Abstract

Traditional statistical methods and machine learning on massive datasets are challenging owing to limitations of computer primary memory. Composite quantile regression neural network (CQRNN) is an efficient and robust estimation method. But most of existing computational algorithms cannot solve CQRNN for massive datasets reliably and efficiently. In this end, we propose a divide and conquer CQRNN (DC-CQRNN) method to extend CQRNN on massive datasets. The major idea is to divide the overall dataset into some subsets, applying the CQRNN for data within each subsets, and final results through combining these training results via weighted average. It is obvious that the demand for the amount of primary memory can be significantly reduced through our approach, and at the same time, the computational time is also significantly reduced. The Monte Carlo simulation studies and an environmental dataset application verify and illustrate that our proposed approach performs well for CQRNN on massive datasets. The environmental dataset has millions of observations. The proposed DC-CQRNN method has been implemented by Python on Spark system, and it takes 8 minutes to complete the model training, whereas a full dataset CQRNN takes 5.27 hours to get a result.

1. Introduction

With the development of information technology, mobile Internet, social networks, and e-commerce have greatly expanded the boundaries and applications of the Internet. Terabytes of dataset are becoming more common. For example, the National Aeronautics and Space Administration Earth Observing System Terra and Aqua Satellites monitor the Earth atmosphere, oceans, and land, producing approximately 1.5 TB of environmental data per day. According to Intel’s forecast, in 2020, a networked self-driving car will generate 4 TB of data every 8 hours of operation. Massive datasets offer researchers both unprecedented challenges and opportunities. The key challenge is that using conventional computing methods to directly apply machine learning and statistical methods to these massive datasets is prohibitive. First, the calculation time is too long to get results quickly. Second, the data can be too big so that the computer primary memory overflowed. In order to overcome these challenges, researchers have proposed a divide-and-conquer method [13], which may be an effective method to analyze massive datasets.

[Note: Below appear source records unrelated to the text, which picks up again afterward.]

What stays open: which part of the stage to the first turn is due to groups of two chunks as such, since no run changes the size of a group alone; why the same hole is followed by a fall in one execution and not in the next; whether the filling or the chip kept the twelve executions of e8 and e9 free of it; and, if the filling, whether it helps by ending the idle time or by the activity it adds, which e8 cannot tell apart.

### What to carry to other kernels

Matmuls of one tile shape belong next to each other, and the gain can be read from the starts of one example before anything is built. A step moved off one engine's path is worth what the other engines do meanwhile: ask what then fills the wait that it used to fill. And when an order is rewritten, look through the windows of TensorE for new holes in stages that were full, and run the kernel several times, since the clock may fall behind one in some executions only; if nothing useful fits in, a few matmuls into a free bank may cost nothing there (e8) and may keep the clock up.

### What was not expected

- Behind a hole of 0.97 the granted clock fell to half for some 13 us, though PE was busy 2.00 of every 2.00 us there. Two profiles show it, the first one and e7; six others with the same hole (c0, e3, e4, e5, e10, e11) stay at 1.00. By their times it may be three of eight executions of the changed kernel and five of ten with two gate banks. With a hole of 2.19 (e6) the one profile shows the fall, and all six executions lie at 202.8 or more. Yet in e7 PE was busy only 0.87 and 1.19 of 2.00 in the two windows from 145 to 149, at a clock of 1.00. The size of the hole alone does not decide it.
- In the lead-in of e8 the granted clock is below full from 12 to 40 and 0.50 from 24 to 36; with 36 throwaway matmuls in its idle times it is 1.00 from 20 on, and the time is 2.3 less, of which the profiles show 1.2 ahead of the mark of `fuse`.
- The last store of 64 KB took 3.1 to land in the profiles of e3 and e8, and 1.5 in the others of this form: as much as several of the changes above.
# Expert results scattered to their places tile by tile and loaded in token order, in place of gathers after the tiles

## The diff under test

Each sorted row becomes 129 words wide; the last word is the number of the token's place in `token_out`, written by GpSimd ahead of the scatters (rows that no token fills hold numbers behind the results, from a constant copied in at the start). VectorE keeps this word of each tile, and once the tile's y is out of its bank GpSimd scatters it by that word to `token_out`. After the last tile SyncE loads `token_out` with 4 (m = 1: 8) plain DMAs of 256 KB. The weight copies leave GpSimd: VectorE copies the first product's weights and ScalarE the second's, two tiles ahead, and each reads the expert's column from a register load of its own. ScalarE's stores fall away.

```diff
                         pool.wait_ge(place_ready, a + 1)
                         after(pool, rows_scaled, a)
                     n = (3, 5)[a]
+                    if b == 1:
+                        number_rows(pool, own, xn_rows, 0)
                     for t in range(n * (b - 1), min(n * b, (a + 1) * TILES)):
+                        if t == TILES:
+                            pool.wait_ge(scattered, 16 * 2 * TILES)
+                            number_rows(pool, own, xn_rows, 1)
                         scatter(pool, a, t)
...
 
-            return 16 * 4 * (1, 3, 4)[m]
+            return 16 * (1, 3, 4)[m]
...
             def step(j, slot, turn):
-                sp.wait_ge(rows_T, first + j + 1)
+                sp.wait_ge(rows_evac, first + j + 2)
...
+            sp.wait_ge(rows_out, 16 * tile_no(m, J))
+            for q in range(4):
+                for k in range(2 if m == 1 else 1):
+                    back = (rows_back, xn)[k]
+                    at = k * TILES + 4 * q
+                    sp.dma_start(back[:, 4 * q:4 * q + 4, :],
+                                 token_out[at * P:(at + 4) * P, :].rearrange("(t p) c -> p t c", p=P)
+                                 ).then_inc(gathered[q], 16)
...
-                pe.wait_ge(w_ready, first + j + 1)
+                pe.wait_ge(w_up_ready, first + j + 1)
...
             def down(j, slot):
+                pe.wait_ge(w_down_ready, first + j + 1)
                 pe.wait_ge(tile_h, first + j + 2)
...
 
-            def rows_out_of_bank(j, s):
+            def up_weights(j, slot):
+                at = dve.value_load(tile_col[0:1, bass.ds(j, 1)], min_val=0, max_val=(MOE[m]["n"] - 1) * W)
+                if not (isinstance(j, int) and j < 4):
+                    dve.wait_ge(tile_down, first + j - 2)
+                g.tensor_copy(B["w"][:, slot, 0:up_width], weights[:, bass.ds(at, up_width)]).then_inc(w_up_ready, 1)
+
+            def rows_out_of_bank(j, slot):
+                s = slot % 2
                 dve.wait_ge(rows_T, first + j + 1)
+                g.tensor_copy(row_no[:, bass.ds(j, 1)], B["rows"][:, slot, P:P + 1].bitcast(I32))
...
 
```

In this paper, we consider a divide-and-conquer method for massive datasets. Fan et al. [4] analyzed the least squares regression of the linear model on a massive dataset using a divide-and-conquer method. Lin [1] considered a divide-and-conquer method for estimating equations in massive datasets. Chen [2] analyzed the generalized linear models in extraordinarily large data using the divide-and-conquer method. Zhang [5] proposed a divide-and-conquer kernel ridge regression. Schifano [3] extended the divide-and-conquer approach in [3] to online updating for stream data. A block average quantile regression (QR) approach for the massive dataset is proposed in [6] by combining the divide-and-conquer method with QR. Jiang [7] extended the work of [6] to composite quantile regression (CQR) for massive datasets. Recently, Chen et al. [8] studied QR under memory constraint for massive datasets. Chen [9] considered a divide and conquer approach for quantile regression in big data.

As we all know, QR is more robust than ordinary least squares regression (OLS) when error distribution is heavily skewed. However, the relative efficiency of the QR can be arbitrarily small compared to OLS. To this end, CQR, proposed in [10], is always effective regardless of the error distribution and works much better in efficiency when compared with the OLS. Since then, CQR has been extensively studied in the nonlinear model. Reference [11] utilized local polynomials and CQR to estimating nonparametric model and proposed the local polynomial CQR. Kai [12] studied CQR for varying coefficient partially linear model. Guo [13] proposed CQR for partially linear additive model. Jiang [14] studied two-step CQR for the single index model.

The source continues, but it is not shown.